Au point de vue politique, le Mexique est destiné à évoluer de plus en plus dans l’orbite des États-Unis. La doctrine de Monroë signifie en réalité leur hégémonie sur les deux Amériques ; et comme de nos jours, par un heureux progrès humanitaire, les intérêts économiques tendent à dominer toujours davantage la politique, c’est sur ce terrain qu’il y a trois ans fut convoquée la conférence diplomatique, à laquelle on a donné le nom de congrès panaméricain. Rien de positif n’en est sorti ; mais on a appris aux républiques du sud le chemin de Washington ; on les a habituées à chercher au nord leur étoile polaire. Dans les dernières révolutions du Brésil et du Chili, la main des Américains, plus ou moins soutenus par leur gouvernement, a été très visible.
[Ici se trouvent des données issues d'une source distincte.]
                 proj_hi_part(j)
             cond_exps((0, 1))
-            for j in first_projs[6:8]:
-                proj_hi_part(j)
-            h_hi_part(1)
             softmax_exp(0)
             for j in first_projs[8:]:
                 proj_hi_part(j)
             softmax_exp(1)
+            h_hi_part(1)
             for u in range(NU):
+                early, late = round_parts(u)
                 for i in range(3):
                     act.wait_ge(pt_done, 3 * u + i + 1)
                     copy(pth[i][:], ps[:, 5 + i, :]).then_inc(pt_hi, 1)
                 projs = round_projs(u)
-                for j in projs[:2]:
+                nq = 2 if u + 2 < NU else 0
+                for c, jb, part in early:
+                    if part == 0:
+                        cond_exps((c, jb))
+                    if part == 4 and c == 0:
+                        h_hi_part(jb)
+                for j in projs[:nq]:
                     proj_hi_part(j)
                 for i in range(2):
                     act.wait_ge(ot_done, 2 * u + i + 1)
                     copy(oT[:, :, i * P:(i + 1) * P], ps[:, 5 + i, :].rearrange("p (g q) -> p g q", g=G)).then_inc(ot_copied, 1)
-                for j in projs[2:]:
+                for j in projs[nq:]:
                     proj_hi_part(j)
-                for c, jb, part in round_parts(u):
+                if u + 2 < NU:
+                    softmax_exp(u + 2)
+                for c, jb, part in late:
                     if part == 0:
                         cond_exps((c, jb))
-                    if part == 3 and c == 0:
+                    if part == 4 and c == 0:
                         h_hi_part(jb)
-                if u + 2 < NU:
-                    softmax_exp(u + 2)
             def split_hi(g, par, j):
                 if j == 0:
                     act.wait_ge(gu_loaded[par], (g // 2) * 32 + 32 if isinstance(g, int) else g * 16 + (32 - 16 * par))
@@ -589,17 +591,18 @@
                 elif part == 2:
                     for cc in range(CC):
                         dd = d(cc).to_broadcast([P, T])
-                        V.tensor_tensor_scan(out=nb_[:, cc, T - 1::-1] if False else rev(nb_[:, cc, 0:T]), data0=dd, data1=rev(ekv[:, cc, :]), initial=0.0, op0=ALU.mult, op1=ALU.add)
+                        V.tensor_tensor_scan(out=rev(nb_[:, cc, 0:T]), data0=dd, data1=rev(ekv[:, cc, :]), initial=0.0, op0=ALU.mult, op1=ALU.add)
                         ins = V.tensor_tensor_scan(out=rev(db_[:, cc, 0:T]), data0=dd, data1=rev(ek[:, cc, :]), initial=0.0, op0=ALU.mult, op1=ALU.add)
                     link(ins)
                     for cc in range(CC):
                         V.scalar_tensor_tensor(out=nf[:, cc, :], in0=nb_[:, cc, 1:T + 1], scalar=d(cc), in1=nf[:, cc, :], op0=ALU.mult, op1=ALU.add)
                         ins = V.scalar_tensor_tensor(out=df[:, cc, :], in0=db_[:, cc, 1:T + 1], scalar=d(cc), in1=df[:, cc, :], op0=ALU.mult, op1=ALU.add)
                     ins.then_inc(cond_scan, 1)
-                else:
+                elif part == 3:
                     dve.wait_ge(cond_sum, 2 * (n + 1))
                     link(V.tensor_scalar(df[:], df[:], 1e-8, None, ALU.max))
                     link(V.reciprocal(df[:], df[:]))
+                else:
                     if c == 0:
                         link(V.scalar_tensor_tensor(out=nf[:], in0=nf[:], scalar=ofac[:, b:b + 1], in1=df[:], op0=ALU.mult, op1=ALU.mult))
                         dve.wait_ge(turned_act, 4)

Par sa position géographique et par ses relations économiques, le Mexique est plus que tout autre pays placé sous cette action. Si jamais un pronunciamiento dans les provinces du nord était favorisé par le gouvernement de Washington, il aurait évidemment des chances sérieuses de réussite. À Mexico, le ministre des États-Unis est le seul qui compte. Il y est du reste depuis longtemps et s’est fait très bien voir de la société. Quant aux ministres des puissances européennes, leurs instructions se résument toutes en deux mots : surtout ne faites rien, et c’est fort sage. Les colonies étrangères, qui sont fort nombreuses, se tirent d’affaire elles-mêmes.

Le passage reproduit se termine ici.